Worst-case expected running time for Randomized Permutation Algorithm

Question

I have an algorithm which, when given a positive integer N, generates a permutation of the first N integers (from 1 to N) using a method called randInt(x,y). The method randInt(x,y) will generate a random integer between the numbers x and y, provided they are positive integers and y >= x.

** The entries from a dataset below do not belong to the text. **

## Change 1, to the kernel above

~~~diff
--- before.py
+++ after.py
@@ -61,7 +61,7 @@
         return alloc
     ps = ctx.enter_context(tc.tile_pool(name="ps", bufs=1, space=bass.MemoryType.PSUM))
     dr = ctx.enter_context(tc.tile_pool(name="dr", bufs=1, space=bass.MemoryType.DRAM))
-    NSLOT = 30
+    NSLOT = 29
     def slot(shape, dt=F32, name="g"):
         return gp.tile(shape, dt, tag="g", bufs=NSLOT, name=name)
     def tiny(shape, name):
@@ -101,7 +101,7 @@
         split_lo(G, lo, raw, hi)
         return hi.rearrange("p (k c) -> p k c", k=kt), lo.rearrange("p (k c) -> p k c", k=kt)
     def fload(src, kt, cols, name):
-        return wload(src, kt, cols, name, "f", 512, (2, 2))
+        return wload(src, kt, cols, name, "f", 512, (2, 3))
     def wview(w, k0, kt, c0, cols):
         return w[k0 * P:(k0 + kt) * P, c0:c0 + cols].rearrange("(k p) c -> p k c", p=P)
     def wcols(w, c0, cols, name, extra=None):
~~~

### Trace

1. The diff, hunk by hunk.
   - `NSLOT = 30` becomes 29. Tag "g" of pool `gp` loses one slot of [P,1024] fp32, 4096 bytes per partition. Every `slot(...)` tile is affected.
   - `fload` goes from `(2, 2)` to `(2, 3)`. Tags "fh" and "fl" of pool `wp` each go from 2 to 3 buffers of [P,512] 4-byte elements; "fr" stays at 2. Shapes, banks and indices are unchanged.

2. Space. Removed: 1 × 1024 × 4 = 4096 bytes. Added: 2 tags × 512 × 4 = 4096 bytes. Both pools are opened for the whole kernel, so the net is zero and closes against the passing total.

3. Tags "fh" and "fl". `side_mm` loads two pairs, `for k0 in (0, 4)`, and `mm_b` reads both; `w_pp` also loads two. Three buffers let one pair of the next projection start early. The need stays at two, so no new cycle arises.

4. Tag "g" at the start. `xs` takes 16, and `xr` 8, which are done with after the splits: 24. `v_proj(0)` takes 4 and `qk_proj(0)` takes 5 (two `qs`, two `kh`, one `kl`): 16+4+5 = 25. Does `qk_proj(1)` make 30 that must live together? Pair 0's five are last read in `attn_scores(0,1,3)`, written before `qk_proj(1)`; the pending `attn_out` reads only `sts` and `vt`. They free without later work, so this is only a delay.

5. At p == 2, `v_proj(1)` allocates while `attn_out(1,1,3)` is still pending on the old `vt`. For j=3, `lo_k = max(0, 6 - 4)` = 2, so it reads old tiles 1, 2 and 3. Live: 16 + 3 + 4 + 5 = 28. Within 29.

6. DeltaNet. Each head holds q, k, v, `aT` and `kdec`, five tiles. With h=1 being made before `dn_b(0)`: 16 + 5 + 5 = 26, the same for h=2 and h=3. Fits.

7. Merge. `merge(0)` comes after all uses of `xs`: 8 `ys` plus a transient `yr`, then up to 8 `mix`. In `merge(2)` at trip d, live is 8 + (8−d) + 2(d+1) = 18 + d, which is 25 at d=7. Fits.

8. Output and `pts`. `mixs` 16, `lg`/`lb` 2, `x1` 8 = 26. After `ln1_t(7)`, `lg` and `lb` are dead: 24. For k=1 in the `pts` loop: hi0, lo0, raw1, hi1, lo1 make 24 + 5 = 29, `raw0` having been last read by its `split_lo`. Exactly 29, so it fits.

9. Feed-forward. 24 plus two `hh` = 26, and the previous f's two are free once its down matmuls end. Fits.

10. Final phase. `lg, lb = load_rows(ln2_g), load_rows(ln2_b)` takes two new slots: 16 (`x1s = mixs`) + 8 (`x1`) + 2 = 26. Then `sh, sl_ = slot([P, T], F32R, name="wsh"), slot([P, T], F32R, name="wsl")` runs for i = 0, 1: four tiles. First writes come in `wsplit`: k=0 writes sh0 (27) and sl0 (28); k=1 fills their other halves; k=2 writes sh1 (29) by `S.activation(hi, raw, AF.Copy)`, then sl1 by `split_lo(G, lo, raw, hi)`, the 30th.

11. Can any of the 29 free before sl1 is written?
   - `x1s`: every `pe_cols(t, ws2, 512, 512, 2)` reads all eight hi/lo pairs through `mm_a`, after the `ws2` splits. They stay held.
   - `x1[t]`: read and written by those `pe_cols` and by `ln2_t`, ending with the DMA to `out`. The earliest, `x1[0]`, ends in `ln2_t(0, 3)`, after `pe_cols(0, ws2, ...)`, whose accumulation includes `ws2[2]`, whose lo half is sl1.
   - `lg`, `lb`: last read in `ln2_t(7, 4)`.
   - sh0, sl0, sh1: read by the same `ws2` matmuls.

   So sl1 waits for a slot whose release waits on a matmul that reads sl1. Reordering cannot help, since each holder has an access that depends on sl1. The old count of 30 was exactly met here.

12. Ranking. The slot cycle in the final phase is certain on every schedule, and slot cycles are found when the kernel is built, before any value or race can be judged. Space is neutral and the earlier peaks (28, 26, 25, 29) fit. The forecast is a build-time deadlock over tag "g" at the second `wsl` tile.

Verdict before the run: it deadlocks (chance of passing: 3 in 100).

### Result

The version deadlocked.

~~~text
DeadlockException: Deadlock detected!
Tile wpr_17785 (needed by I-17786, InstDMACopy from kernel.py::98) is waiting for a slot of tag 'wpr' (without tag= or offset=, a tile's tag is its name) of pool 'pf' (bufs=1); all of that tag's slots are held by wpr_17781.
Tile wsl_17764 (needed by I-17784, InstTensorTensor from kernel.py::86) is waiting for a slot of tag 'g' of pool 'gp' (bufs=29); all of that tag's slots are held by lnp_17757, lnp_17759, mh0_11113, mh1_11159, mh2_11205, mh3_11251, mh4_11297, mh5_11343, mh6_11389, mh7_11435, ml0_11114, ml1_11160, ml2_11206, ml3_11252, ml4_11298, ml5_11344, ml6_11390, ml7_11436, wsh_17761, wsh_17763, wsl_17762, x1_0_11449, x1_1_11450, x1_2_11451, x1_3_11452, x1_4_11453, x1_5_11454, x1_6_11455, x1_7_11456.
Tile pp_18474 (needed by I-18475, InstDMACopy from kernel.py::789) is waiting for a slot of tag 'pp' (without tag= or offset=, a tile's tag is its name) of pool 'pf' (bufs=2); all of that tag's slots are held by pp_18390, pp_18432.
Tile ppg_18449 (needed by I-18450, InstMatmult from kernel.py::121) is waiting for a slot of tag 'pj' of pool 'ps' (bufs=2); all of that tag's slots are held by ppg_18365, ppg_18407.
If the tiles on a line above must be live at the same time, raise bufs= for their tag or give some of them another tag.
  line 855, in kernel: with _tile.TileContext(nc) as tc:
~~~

The algorithm is given by the following pseudo-code:

1.  if (N <= 0) {
2.     return null
3.  } else {
4.     A := new int[] w/ size N and all cells initialized to 0
5.     a[0] := randInt(1,N)
6.     for (i := 1 to length(A)-1) do 
7.        boolean rInA := True
8.        while (rInA) {
9.           rInA := False 
10.          int r := randInt(1,N)
11.          for (j := 0 to (i-1)) do 
12.             if (r = A[j]) {
13.                rInA := True
14.             }
15.          }   
16.       }
17.       A[i] := r
18.    }
19. }
20. return A

My understanding of the algorithm is as follows:

The outermost for-loop will run N-1 times and for each of those iterations a random number is generated and then compared to all the previous cells of A that have been visited in previous iterations. If any of the those cells contain that randomly generated number then that number cannot be used and a new number is randomly generated (in the next iteration of that nested while-loop). This new randomly generated number is then, like before, compared to all the previously visited cells in A to check for duplication. This continues until randInt(x,y) generates a random number that is not already in the first i cells of A.

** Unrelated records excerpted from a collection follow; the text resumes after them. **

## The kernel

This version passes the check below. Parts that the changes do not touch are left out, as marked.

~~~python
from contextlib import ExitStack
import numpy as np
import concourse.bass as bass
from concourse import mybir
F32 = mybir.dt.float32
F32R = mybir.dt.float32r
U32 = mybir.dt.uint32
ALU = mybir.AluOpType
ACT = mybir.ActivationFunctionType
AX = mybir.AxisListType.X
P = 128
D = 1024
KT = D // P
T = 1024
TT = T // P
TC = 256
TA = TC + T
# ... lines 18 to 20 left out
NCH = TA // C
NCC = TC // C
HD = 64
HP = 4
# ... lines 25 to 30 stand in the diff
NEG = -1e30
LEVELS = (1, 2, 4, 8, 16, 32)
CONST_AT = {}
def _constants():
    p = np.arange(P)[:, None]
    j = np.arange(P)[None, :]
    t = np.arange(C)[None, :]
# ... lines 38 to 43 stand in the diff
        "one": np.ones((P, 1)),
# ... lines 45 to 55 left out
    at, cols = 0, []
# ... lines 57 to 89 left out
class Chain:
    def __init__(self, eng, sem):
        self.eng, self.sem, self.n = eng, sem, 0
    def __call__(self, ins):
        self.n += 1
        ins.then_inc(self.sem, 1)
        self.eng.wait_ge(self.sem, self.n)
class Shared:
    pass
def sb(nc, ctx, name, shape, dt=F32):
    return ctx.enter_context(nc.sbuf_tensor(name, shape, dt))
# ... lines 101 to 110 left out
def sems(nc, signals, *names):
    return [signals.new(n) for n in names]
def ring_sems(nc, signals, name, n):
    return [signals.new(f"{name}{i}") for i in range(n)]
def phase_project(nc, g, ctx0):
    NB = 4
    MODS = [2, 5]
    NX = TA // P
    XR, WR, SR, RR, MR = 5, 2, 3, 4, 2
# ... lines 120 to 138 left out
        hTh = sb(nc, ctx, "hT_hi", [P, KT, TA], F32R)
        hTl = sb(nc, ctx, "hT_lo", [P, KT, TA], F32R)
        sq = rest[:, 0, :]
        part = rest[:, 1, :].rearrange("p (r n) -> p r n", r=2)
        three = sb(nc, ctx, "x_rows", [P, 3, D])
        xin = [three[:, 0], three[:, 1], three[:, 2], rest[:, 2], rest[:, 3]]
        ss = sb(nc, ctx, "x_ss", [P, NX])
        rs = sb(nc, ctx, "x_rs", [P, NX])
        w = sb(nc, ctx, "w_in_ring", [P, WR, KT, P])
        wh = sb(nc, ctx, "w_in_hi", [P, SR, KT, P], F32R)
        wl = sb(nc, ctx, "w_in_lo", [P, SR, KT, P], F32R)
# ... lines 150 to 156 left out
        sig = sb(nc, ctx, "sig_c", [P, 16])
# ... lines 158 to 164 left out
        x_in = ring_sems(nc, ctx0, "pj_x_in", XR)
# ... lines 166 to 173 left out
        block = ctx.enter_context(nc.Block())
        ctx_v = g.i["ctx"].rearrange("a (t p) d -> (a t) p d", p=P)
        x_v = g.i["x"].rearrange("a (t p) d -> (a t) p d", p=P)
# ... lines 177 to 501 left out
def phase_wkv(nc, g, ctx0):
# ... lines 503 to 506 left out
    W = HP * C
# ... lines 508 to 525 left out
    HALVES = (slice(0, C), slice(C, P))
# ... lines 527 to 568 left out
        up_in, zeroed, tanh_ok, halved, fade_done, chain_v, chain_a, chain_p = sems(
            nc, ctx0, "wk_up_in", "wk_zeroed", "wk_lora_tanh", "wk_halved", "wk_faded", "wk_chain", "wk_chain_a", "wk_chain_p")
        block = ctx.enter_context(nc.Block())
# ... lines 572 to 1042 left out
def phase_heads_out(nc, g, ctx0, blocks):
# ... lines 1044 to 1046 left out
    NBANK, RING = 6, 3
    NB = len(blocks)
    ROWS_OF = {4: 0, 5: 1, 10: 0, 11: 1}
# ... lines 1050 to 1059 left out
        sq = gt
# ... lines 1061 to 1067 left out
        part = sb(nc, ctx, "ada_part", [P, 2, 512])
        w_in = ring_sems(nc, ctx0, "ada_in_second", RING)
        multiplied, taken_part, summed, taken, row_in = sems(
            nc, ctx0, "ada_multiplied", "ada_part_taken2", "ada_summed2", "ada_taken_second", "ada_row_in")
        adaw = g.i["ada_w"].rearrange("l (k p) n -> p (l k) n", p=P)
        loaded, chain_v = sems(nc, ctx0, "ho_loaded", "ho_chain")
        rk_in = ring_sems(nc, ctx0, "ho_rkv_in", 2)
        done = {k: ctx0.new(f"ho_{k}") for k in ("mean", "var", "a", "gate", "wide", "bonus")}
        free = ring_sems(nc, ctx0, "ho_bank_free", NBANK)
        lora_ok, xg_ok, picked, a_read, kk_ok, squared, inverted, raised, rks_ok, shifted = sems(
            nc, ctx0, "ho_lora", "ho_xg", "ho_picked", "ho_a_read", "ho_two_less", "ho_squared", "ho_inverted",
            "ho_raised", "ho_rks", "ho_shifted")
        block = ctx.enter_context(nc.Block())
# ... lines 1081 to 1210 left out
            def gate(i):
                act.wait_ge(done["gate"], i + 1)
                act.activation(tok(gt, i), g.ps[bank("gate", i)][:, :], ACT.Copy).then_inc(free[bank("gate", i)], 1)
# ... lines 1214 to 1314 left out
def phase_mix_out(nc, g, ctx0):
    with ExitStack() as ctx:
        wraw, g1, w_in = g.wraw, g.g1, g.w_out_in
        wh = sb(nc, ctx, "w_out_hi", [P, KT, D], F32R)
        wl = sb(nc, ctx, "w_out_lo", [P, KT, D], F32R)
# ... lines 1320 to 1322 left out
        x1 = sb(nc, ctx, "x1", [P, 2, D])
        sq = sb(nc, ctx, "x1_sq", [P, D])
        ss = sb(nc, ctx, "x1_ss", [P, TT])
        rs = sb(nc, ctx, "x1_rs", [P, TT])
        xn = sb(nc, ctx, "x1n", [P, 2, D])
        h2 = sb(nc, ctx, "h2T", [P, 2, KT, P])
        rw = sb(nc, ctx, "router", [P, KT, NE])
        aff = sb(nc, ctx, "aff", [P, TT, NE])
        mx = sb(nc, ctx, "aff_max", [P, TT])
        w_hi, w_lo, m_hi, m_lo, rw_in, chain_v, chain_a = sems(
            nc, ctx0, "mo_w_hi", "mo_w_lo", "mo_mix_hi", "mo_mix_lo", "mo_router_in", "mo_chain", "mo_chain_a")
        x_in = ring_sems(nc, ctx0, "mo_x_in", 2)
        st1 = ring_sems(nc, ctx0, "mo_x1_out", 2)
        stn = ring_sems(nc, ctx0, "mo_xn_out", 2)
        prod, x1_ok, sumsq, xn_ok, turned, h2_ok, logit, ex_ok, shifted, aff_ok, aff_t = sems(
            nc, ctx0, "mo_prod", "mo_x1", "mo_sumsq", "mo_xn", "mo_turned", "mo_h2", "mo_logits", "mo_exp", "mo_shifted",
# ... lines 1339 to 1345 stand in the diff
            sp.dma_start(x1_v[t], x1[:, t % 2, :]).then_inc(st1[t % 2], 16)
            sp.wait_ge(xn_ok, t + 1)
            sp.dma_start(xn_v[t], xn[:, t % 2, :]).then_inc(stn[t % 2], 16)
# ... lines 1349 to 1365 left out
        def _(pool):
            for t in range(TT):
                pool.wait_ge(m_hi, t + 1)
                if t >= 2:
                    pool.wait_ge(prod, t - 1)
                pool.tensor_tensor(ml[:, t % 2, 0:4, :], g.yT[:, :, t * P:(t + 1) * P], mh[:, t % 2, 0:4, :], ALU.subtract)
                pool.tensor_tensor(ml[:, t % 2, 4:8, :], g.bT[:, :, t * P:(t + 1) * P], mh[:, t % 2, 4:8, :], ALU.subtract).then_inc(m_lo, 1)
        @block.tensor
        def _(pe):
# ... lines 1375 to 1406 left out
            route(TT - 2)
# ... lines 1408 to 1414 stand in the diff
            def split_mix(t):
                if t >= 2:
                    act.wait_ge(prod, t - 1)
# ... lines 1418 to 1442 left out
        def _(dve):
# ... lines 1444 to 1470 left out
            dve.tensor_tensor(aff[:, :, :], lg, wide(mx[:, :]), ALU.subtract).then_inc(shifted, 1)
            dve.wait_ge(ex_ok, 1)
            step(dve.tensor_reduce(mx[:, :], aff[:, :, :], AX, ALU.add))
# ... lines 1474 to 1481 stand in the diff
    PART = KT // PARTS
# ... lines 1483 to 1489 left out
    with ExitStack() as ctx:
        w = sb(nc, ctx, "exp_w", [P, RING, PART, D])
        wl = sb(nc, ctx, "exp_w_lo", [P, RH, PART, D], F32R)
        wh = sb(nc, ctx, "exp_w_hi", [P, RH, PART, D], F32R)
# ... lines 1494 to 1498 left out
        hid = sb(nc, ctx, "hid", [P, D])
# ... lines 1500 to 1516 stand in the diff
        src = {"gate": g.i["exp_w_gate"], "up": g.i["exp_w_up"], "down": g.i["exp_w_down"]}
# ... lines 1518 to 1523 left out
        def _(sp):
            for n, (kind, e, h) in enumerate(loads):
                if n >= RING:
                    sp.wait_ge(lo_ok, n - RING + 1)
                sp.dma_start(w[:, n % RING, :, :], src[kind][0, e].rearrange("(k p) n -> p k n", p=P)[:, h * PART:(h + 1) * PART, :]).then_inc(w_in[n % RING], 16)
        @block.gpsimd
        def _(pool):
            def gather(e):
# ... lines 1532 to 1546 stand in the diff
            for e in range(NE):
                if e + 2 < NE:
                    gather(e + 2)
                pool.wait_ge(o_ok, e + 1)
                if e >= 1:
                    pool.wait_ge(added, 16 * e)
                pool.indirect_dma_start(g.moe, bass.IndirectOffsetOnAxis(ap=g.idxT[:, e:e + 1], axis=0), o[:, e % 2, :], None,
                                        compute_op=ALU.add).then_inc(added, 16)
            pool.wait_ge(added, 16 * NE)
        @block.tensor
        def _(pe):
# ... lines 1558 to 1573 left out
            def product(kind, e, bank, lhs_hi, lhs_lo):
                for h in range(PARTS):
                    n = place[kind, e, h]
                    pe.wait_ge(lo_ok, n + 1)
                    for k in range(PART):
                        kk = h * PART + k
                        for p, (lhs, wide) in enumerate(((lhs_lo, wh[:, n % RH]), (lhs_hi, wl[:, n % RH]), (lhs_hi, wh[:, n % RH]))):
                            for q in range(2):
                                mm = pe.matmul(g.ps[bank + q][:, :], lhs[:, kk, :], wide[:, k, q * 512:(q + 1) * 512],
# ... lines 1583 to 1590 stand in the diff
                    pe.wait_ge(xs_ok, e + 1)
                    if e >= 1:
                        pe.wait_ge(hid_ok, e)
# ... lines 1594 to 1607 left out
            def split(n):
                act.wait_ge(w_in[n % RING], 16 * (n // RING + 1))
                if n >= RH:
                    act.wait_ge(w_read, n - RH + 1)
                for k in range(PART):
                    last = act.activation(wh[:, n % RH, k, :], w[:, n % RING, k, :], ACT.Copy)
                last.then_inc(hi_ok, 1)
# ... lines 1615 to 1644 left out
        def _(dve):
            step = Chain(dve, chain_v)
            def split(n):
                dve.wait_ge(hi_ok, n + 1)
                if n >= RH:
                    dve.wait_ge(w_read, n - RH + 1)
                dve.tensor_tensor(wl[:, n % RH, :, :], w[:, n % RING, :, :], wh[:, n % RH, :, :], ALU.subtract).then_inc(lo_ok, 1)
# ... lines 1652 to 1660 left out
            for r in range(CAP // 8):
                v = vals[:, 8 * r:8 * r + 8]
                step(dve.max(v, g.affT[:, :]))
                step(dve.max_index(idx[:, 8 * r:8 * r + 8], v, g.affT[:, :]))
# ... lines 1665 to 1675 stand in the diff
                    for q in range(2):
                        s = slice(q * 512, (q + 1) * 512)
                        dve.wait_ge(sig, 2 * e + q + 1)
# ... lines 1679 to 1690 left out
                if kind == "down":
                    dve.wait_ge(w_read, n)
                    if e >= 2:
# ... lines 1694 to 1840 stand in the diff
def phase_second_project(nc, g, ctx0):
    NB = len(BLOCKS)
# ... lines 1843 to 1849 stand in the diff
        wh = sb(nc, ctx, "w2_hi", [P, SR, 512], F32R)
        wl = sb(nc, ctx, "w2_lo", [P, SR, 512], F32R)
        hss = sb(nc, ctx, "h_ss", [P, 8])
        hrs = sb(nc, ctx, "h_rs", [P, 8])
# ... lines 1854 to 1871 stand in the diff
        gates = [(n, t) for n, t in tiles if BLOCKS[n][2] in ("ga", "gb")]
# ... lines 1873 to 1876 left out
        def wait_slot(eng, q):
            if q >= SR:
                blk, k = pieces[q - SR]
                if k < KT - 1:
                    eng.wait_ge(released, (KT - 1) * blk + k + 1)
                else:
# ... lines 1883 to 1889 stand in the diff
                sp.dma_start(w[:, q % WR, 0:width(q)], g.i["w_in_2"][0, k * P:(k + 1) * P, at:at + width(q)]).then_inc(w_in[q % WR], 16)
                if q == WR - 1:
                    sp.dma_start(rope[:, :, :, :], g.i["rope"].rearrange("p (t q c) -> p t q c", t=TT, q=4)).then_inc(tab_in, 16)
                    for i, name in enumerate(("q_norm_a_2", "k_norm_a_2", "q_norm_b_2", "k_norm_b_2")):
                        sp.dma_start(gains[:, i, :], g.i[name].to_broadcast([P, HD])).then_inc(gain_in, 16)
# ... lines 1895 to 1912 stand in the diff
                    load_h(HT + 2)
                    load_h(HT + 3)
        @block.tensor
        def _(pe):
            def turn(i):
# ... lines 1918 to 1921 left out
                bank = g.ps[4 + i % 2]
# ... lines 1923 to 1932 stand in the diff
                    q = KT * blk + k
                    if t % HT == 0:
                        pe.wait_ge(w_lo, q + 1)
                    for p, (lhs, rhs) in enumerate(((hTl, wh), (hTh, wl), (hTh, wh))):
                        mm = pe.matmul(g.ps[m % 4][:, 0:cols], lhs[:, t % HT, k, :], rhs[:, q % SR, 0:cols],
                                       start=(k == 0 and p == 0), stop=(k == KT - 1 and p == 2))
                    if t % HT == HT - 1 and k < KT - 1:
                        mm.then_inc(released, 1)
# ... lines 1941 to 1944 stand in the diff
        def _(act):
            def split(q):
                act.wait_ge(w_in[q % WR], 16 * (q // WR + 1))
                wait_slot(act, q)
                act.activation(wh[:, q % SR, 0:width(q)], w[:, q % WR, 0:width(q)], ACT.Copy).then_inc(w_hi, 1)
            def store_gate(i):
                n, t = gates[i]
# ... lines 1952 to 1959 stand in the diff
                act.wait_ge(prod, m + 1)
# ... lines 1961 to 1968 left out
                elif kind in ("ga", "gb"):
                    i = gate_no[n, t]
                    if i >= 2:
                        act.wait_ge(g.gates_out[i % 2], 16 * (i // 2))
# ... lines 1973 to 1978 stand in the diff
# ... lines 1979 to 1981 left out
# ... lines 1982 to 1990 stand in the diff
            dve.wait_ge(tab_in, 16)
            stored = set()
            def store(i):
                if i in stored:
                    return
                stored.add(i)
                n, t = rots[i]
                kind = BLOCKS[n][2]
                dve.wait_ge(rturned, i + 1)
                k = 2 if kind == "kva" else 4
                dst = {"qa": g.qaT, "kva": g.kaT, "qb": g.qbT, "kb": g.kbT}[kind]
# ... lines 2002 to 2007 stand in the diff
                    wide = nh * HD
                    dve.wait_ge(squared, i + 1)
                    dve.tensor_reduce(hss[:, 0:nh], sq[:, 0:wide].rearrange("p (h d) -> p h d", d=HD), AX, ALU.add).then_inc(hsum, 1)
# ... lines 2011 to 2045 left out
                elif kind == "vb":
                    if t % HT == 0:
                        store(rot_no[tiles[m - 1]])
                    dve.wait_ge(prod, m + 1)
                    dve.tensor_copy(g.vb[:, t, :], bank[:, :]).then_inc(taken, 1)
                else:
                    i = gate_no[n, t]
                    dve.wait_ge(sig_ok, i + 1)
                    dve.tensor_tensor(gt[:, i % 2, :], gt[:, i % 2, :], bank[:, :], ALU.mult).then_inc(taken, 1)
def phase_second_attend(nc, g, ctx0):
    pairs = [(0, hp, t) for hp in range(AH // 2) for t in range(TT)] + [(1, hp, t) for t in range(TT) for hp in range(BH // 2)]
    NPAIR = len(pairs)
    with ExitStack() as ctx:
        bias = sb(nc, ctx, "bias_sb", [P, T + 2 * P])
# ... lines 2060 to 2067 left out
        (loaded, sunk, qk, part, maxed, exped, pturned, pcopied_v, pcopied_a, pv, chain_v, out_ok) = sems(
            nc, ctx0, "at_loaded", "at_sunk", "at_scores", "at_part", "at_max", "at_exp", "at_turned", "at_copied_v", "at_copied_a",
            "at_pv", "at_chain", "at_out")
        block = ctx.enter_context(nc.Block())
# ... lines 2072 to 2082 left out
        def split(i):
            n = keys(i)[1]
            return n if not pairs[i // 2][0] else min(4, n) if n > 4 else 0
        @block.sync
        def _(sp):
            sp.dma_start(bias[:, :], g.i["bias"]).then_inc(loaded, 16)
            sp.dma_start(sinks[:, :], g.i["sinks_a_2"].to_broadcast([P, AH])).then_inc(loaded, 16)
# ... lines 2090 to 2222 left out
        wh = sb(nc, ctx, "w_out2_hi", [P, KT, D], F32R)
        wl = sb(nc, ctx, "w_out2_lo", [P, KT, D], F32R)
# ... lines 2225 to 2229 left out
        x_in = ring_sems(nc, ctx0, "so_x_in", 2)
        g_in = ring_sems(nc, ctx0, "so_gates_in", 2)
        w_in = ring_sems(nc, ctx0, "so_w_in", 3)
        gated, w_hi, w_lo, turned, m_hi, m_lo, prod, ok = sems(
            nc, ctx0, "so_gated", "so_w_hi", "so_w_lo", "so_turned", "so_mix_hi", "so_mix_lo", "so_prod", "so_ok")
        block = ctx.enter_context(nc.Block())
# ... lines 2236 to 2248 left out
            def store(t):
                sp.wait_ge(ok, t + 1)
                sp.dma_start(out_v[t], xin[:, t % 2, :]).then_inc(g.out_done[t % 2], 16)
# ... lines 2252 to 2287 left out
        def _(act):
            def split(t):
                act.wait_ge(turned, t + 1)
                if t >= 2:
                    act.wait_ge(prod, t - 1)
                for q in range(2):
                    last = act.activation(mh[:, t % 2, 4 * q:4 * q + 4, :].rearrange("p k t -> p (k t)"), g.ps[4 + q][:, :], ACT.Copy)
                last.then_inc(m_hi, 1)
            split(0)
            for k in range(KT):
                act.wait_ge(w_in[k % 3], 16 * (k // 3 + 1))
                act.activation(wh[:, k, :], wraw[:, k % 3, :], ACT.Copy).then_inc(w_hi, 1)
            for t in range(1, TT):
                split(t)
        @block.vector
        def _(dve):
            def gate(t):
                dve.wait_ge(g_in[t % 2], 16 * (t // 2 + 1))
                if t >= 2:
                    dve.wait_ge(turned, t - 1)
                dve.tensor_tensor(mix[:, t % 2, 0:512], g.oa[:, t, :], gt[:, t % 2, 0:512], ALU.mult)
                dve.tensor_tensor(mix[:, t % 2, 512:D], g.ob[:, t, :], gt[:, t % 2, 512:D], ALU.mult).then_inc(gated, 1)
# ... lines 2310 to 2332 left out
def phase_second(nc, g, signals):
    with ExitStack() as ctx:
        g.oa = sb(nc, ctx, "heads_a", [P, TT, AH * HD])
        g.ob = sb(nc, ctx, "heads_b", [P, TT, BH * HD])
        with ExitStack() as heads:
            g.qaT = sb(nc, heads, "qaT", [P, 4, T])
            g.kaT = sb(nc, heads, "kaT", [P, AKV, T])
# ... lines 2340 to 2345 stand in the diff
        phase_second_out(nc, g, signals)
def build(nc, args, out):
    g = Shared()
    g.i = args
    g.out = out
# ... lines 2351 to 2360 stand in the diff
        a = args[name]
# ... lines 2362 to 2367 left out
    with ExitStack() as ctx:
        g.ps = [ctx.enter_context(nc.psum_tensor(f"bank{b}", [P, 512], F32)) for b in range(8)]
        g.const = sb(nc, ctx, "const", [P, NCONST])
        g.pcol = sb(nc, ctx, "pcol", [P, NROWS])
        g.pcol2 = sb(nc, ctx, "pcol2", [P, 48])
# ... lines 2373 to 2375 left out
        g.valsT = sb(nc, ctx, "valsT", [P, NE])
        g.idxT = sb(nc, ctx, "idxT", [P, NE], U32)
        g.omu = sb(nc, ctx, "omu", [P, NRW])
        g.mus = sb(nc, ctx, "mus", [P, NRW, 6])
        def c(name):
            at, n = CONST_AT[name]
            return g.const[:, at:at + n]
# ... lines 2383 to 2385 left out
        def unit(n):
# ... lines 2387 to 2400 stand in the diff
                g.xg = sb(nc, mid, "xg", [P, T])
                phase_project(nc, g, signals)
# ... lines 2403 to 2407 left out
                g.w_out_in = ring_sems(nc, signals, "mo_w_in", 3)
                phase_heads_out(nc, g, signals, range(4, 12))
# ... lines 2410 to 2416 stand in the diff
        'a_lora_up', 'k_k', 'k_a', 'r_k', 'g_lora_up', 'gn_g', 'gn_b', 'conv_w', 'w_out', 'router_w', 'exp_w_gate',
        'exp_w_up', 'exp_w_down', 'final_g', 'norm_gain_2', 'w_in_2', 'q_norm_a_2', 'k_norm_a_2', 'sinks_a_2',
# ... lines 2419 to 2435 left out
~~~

This leads me to believe that the Worst-case expected running time of the algorithm is something like: $\sum_{i=1}^{N-1}(\alpha i)$

Now the $\alpha$ here represents the effect the while-loop has on the running time and is the point of uncertainty for me. I know that in the first iteration of the outermost for loop its unlikely that randInt will generate the one integer that A already contains (1/N I believe) so that inner-most for-loop is likely to only execute once. However, by the last iteration (of outer-most for-loop) the probability that randInt generates one of the N-1 integers already in A is $\frac{N-1}{N}$ so because of the while-loop its likely that the inner-most for-loop for that iteration (of the outer-most for-loop) will execute more like n times.

How can I use the probability introduced into the algorithm by randInt to calculate the algorithms run-time?

Answer 1

Firstly I would revise the inner for loop so that checking whether $r$ has been used already, is $O(1)$. As stated, it is $O(n)$. You could do this by initializing a (1-indexed) boolean array $used[\cdot]$ of length $n$, and setting $used[x]$ equals true whenever you set some $A[i]=x$.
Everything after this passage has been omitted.